◆ About this exercise
Select every line containing the word "free" from the material, and copy those lines.

[[ Records for this task, beginning ]]

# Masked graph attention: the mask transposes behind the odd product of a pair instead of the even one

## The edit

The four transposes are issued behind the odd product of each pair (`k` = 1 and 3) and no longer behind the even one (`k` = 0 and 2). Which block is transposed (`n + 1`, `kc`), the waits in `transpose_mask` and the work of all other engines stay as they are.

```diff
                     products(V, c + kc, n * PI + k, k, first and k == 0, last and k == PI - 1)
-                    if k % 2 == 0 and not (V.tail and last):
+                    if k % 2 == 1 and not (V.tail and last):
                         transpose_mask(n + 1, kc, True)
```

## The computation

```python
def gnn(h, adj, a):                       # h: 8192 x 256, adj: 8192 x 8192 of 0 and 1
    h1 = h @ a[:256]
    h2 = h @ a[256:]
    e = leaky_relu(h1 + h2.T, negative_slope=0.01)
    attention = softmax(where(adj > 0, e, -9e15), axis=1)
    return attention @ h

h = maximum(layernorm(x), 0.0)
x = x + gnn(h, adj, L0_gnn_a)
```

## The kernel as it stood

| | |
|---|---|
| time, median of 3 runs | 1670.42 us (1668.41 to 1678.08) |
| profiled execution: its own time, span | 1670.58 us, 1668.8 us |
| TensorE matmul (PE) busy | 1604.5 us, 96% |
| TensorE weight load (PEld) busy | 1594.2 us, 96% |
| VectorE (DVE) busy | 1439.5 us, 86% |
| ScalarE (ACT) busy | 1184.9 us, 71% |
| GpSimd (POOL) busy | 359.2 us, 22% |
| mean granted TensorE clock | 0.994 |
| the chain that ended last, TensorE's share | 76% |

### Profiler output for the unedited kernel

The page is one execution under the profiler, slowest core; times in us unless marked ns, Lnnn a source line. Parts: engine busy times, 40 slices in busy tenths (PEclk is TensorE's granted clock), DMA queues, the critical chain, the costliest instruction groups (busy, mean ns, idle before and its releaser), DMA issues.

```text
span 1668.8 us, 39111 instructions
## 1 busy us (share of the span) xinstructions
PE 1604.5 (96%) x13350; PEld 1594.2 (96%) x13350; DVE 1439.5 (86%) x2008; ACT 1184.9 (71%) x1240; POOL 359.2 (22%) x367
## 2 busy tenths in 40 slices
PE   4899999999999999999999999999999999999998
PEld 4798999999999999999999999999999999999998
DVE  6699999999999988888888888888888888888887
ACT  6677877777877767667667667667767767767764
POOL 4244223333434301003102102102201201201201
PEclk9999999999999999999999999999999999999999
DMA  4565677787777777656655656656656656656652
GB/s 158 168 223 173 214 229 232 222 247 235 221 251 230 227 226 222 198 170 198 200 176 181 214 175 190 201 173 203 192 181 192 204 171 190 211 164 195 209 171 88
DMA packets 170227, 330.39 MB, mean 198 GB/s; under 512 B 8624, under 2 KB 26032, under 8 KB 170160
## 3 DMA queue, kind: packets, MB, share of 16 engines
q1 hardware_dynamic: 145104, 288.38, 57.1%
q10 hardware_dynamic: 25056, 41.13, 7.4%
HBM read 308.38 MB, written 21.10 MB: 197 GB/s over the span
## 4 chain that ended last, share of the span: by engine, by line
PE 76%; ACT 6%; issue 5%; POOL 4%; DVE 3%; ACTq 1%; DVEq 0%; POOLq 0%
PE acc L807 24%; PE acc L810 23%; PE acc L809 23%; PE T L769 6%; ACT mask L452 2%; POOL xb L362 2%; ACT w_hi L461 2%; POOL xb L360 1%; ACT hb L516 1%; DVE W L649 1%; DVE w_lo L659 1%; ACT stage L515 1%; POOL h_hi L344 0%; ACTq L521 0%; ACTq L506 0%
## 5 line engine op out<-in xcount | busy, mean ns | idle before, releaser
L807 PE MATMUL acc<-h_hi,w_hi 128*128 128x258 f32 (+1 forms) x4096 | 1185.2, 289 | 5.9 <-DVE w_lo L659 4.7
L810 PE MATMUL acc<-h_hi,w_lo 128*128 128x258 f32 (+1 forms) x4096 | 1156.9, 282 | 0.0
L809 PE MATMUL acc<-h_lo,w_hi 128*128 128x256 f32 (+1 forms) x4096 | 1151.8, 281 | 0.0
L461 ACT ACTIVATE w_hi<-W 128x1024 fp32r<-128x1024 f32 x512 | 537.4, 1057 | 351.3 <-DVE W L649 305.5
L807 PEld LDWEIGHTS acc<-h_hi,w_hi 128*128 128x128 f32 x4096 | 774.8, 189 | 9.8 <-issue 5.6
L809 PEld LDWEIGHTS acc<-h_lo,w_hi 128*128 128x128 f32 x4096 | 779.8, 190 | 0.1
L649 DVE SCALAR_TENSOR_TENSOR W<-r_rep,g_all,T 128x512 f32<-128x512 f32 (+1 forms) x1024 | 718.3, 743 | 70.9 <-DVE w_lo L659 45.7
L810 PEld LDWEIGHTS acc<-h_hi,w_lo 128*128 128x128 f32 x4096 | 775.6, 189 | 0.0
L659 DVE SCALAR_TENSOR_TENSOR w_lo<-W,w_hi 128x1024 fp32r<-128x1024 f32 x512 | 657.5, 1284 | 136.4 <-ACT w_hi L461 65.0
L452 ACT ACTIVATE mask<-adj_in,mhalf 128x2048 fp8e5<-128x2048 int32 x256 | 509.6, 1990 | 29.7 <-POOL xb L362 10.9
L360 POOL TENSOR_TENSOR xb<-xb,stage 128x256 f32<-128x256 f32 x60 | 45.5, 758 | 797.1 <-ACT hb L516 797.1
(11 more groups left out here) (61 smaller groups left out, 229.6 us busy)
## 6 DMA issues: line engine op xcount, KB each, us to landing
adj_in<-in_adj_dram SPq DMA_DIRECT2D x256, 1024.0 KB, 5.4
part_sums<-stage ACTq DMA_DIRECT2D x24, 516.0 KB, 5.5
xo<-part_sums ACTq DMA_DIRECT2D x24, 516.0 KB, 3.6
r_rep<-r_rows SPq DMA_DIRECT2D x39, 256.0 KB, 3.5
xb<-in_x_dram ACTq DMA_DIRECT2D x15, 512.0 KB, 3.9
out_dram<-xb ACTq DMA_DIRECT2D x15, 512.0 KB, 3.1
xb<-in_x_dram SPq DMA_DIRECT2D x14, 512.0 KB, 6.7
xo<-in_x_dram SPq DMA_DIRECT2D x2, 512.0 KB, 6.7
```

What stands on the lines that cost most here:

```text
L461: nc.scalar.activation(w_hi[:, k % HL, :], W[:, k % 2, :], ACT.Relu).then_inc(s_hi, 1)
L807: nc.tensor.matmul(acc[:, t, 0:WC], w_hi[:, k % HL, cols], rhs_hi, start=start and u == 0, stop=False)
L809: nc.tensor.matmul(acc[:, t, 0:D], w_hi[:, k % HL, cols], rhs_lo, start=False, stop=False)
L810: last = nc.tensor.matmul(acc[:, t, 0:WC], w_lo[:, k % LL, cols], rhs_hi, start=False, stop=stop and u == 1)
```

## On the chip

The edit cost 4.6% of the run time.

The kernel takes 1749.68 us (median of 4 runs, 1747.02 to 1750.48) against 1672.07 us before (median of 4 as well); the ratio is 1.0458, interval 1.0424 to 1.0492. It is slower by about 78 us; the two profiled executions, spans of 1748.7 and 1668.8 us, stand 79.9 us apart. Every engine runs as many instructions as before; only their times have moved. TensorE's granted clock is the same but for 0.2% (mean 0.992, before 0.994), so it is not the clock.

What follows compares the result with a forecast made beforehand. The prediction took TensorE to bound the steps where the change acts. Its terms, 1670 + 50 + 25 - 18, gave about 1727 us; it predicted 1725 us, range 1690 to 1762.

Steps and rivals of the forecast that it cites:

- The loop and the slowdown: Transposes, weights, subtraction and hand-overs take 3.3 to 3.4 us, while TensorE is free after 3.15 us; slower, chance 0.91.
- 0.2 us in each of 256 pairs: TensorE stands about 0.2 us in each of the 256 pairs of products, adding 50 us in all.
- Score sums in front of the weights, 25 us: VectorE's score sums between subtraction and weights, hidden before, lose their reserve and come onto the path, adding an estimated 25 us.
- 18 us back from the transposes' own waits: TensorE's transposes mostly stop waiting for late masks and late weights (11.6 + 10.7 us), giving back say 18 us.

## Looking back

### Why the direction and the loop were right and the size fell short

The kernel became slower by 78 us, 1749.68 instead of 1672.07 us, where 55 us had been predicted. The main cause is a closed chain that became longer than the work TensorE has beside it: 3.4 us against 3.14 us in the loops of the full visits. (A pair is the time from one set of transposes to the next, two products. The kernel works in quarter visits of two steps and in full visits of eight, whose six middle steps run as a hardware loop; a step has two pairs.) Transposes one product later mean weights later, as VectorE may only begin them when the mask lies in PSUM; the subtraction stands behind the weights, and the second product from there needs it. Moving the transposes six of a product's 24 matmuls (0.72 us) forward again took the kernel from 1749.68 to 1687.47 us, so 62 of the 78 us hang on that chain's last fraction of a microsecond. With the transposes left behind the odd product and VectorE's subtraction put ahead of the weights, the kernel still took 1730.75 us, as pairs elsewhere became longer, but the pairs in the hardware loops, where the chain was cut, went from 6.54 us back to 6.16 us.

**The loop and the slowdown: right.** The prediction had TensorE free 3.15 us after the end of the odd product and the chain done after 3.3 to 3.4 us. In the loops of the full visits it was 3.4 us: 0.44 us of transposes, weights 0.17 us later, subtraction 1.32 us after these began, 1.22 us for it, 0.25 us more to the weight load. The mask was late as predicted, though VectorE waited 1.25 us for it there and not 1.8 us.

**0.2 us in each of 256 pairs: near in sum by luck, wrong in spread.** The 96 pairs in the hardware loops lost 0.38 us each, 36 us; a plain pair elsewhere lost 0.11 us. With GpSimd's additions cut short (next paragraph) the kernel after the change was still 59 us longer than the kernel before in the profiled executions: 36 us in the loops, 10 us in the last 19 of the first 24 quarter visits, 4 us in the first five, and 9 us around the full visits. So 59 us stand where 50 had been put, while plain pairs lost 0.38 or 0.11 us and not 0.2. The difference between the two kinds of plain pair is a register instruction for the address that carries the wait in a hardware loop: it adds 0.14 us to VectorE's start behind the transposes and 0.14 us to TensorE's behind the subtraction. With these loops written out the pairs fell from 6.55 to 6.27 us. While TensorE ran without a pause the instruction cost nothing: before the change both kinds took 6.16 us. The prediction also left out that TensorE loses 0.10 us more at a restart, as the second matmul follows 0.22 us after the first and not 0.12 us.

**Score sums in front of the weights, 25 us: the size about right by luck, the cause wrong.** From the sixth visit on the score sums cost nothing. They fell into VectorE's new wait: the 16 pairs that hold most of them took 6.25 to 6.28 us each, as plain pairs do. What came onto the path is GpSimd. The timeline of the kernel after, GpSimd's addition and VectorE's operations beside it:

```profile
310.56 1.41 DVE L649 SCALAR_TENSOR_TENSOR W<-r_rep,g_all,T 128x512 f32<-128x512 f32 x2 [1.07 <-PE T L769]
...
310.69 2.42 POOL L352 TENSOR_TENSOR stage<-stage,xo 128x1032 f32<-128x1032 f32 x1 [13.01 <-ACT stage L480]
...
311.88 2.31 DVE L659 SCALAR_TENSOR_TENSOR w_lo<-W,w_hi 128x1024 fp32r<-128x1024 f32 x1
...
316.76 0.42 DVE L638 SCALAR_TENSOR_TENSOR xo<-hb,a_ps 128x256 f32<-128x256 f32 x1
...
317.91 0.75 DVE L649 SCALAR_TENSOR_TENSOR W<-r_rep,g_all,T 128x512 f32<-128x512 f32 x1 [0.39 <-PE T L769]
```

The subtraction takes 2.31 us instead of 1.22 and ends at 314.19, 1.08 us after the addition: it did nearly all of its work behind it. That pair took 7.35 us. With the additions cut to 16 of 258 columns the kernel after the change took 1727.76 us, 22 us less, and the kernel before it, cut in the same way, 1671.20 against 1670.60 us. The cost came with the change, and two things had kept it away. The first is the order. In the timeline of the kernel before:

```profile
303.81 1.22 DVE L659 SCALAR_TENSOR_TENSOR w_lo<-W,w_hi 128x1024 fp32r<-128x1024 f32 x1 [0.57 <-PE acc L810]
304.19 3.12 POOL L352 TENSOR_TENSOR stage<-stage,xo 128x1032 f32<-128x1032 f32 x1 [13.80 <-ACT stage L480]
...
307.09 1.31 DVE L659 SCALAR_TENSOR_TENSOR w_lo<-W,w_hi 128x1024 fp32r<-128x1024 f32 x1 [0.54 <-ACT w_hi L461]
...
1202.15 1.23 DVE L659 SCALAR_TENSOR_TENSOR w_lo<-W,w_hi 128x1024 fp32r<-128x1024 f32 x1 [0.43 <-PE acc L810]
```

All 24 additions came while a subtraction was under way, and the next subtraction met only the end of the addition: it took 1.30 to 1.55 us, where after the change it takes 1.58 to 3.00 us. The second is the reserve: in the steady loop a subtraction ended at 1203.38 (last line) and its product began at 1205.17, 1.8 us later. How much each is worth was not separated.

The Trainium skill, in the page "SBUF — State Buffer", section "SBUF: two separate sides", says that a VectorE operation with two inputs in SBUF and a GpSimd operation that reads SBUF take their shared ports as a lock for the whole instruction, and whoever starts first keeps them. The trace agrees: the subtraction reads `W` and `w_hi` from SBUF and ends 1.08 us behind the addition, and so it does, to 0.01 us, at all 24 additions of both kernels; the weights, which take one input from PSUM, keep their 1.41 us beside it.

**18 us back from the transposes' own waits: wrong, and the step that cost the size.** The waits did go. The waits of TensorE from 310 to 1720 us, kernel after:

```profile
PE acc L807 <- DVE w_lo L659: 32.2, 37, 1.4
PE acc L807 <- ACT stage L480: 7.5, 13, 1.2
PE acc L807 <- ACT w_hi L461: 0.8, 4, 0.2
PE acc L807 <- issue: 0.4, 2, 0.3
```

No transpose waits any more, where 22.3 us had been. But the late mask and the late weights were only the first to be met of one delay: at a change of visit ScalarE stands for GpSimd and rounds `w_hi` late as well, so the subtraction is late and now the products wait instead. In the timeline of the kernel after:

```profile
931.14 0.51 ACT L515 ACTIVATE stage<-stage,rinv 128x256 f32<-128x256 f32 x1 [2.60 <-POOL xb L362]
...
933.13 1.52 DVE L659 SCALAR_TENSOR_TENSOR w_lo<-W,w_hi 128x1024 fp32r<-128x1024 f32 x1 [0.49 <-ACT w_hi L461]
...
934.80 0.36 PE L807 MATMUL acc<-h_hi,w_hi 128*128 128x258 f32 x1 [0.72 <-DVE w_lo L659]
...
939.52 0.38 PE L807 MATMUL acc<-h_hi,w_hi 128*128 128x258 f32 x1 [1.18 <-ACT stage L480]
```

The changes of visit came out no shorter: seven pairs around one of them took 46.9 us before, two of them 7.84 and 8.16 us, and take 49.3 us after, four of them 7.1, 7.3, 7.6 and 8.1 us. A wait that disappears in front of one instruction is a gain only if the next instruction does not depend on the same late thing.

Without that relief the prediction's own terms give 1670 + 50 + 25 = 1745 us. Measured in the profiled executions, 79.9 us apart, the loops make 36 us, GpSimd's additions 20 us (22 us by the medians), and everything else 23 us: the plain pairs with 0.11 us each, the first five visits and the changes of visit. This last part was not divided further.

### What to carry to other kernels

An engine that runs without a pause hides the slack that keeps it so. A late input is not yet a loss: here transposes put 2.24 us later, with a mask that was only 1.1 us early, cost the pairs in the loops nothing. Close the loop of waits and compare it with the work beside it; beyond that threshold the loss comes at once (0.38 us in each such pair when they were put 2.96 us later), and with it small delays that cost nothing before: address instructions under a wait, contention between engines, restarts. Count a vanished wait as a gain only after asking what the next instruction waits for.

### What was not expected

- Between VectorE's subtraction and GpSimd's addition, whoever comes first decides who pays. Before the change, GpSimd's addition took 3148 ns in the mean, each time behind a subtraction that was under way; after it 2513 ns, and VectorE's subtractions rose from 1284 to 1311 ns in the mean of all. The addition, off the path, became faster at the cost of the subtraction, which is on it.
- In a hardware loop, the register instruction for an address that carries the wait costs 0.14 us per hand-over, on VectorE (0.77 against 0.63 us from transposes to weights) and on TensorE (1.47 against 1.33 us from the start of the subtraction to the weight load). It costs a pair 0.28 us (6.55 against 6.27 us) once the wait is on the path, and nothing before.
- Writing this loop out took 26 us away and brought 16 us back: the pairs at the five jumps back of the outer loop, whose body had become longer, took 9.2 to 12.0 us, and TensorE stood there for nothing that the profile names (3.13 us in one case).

[[ Records for this task, end ]]

◆ Written response
- The loop and the slowdown: Transposes, weights, subtraction and hand-overs take 3.3 to 3.4 us, while TensorE is free after 3.15 us; slower, chance 0.91.
**The loop and the slowdown: right.** The prediction had TensorE free 3.15 us after the end of the odd product and the chain done after 3.3 to 3.4 us. In the loops of the full visits it was 3.4 us: 0.44 us of transposes, weights 0.17 us later, subtraction 1.32 us after these began, 1.22 us for it, 0.25 us more to the weight load. The mask was late as predicted, though VectorE waited 1.25 us for it there and not 1.8 us.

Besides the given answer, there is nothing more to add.